#### EXTRACTED MATERIAL
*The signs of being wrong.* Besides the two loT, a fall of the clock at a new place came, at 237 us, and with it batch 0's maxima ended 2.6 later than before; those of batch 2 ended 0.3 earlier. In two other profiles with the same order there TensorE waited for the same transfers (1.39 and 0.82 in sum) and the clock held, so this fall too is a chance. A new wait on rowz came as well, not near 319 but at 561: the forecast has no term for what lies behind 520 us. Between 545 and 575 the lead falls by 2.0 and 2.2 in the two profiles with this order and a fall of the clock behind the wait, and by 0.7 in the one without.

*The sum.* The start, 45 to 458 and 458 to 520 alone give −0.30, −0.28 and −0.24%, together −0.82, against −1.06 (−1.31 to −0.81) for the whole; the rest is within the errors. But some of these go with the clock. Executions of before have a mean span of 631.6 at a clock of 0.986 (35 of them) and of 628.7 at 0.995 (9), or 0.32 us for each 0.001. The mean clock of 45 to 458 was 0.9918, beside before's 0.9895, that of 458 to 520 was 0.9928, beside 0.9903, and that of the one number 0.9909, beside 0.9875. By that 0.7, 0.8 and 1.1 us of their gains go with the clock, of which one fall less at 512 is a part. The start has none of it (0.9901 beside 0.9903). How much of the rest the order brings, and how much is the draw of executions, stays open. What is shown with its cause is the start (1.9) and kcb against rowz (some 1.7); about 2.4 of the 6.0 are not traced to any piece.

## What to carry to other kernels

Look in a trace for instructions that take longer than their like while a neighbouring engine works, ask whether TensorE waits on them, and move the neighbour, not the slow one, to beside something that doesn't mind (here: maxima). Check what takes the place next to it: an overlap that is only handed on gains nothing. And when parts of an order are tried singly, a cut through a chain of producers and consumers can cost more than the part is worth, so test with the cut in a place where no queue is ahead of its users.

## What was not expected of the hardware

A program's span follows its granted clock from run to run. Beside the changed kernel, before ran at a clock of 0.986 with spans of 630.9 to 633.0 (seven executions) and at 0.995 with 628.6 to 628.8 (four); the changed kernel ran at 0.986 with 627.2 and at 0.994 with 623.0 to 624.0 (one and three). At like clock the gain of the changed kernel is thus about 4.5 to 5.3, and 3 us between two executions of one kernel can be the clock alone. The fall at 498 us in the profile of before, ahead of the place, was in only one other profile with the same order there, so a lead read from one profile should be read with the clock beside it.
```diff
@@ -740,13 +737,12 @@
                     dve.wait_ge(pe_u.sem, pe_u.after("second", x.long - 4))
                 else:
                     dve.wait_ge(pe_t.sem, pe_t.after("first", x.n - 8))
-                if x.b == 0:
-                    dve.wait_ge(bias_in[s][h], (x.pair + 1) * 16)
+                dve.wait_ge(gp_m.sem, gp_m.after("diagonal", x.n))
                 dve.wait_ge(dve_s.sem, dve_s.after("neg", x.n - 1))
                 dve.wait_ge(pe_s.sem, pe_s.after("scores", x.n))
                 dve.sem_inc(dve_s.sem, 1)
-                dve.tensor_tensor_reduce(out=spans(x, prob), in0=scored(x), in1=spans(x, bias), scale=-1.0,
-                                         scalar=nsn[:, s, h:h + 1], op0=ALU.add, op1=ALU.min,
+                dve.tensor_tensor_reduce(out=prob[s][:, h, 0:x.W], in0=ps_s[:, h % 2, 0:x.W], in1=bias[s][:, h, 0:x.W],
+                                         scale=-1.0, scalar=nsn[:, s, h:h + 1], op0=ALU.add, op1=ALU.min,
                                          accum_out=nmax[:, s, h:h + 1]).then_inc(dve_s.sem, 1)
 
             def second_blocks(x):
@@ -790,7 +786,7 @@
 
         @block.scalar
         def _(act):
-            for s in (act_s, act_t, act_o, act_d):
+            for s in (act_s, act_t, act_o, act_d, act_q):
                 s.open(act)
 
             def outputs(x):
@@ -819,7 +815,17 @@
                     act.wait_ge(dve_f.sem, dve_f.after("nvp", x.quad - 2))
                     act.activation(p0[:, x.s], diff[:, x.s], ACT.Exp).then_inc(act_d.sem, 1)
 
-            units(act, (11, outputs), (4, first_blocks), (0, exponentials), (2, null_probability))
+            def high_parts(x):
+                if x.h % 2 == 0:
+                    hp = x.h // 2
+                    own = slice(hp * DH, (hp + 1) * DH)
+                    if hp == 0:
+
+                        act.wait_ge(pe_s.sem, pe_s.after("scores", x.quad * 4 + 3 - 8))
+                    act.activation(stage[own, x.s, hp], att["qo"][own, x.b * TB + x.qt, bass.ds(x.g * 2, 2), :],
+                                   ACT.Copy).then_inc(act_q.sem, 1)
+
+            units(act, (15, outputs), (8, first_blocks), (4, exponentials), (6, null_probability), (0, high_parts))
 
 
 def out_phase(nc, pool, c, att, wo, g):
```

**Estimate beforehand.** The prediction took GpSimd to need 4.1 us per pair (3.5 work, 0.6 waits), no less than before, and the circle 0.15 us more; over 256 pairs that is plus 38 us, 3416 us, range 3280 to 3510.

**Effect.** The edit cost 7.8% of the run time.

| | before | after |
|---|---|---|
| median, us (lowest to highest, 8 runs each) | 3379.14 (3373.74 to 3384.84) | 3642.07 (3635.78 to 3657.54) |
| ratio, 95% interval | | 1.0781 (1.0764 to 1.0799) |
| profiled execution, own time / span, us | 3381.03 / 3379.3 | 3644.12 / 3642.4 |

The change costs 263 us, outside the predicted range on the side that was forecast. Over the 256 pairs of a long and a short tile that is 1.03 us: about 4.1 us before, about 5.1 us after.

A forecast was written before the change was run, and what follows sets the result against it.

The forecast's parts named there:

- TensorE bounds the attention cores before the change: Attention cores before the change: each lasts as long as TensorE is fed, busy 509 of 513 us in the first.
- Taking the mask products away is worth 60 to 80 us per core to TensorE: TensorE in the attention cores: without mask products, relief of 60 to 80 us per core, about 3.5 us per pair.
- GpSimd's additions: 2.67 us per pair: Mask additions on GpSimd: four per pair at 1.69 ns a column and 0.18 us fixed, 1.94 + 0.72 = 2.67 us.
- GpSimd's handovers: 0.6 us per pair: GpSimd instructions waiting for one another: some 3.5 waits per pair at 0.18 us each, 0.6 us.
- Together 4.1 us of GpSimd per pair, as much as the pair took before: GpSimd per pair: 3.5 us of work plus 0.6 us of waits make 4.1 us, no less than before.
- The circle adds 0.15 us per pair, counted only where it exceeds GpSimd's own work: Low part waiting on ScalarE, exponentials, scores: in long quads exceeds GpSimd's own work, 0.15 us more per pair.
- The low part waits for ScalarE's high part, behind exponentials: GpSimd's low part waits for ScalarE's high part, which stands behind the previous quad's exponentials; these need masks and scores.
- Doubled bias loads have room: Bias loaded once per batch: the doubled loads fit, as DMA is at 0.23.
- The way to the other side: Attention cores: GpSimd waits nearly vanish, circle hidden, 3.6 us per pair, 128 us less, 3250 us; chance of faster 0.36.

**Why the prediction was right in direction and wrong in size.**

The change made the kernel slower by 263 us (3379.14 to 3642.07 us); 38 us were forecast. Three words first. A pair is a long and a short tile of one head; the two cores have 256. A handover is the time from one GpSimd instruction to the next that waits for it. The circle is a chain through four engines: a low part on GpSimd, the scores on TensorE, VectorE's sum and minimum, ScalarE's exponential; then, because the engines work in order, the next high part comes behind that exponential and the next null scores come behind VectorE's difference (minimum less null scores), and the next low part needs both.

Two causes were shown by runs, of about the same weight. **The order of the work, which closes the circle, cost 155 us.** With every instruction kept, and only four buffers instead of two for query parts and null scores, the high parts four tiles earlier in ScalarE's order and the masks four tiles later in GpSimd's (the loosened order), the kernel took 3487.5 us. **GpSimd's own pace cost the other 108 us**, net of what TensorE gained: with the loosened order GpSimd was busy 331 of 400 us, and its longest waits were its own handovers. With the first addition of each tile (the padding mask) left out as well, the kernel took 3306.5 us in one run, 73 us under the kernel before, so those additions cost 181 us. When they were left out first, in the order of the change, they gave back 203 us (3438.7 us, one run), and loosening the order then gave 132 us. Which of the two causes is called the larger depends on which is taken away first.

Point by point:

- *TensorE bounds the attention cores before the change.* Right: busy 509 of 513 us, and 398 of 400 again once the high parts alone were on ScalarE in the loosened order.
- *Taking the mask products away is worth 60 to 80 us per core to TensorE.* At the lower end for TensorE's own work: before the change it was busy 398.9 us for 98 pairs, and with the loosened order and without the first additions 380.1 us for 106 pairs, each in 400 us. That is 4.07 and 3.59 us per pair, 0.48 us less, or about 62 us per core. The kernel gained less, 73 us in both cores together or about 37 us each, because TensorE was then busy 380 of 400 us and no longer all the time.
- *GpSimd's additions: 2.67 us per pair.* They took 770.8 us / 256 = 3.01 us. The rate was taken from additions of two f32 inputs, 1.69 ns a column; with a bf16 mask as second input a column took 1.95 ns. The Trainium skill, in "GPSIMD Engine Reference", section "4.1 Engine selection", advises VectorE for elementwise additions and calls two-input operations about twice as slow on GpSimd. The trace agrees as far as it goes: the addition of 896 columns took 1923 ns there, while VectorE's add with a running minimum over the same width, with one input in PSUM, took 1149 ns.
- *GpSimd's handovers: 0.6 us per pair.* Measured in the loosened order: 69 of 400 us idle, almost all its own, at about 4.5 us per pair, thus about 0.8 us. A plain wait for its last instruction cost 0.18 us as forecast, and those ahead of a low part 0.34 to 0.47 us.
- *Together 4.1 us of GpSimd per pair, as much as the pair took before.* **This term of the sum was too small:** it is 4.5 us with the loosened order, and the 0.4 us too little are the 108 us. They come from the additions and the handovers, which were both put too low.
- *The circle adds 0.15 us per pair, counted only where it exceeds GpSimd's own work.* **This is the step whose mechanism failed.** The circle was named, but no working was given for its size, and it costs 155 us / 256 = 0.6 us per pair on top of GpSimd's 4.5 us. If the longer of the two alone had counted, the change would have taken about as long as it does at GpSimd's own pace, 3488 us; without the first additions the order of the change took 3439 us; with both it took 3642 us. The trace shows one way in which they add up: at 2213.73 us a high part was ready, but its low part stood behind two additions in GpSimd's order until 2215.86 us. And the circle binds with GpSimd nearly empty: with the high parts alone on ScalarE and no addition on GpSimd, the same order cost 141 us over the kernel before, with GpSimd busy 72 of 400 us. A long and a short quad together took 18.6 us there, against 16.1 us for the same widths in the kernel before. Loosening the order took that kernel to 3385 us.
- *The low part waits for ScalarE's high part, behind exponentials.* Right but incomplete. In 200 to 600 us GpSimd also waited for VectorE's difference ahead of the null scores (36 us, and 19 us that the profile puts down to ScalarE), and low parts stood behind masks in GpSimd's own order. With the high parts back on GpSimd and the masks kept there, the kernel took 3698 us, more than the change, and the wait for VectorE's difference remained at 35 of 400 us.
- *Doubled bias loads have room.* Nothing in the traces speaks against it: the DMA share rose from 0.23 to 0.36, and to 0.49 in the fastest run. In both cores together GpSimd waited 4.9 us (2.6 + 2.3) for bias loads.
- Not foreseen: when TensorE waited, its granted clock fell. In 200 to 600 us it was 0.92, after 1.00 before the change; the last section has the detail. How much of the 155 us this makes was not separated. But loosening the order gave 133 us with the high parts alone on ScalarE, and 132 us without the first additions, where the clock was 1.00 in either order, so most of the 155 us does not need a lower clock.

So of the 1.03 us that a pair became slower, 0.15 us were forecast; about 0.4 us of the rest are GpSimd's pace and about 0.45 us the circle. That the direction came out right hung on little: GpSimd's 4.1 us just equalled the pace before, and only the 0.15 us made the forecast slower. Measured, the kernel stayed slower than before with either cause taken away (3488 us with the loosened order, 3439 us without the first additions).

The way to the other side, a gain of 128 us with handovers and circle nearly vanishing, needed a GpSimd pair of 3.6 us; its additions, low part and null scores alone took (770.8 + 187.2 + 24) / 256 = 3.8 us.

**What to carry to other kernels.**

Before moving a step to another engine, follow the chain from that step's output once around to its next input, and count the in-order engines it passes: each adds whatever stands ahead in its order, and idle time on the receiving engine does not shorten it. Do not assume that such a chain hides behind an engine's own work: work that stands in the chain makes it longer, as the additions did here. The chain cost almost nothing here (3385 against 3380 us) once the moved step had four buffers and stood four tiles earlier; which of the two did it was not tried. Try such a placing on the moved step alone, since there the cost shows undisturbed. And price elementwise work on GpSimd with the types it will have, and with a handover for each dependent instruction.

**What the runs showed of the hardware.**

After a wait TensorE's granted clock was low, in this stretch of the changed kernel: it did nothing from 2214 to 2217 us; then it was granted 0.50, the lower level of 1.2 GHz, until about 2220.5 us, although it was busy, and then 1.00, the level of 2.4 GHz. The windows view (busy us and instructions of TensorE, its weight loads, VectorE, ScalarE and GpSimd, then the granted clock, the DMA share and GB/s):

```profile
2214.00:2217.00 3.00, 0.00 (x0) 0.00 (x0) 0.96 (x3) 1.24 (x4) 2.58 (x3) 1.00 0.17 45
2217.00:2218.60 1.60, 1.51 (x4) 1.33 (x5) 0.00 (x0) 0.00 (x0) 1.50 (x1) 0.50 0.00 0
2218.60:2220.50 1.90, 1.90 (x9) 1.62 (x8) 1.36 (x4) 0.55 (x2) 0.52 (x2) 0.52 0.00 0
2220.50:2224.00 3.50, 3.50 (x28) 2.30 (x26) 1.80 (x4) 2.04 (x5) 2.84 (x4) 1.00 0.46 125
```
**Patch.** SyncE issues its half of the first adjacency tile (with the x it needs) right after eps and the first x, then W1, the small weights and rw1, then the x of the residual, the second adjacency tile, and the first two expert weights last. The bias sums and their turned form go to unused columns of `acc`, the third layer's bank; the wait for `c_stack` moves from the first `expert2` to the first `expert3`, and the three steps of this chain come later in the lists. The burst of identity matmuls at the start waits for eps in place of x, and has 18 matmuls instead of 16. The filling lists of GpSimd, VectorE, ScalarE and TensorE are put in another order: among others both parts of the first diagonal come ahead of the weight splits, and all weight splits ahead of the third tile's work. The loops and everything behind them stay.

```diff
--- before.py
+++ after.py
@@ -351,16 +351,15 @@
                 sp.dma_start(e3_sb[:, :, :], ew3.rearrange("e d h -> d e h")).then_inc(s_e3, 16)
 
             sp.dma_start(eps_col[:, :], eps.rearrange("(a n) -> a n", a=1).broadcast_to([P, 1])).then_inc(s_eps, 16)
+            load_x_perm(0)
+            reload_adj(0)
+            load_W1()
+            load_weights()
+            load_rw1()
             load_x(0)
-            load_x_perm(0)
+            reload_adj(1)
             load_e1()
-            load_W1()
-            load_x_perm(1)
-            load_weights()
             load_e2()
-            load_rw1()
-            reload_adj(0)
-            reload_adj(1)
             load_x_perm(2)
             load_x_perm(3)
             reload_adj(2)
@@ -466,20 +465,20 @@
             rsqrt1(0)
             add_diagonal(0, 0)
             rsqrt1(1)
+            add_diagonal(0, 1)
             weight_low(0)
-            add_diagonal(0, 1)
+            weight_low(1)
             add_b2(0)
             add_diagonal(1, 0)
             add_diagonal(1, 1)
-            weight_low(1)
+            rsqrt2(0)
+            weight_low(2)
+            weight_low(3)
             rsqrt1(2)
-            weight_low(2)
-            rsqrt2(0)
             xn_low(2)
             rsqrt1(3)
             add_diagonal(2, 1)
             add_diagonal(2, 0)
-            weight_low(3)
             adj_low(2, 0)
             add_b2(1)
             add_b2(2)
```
########
- _EXERCISE DETAILS_:
Give the exact lines, and only those, from the line containing "The way to the other side, a" through the line containing "to other kernels.**" in the entries above.

- _WRITTEN ANSWER_:
The way to the other side, a gain of 128 us with handovers and circle nearly vanishing, needed a GpSimd pair of 3.6 us; its additions, low part and null scores alone took (770.8 + 187.2 + 24) / 256 = 3.8 us.

**What to carry to other kernels.**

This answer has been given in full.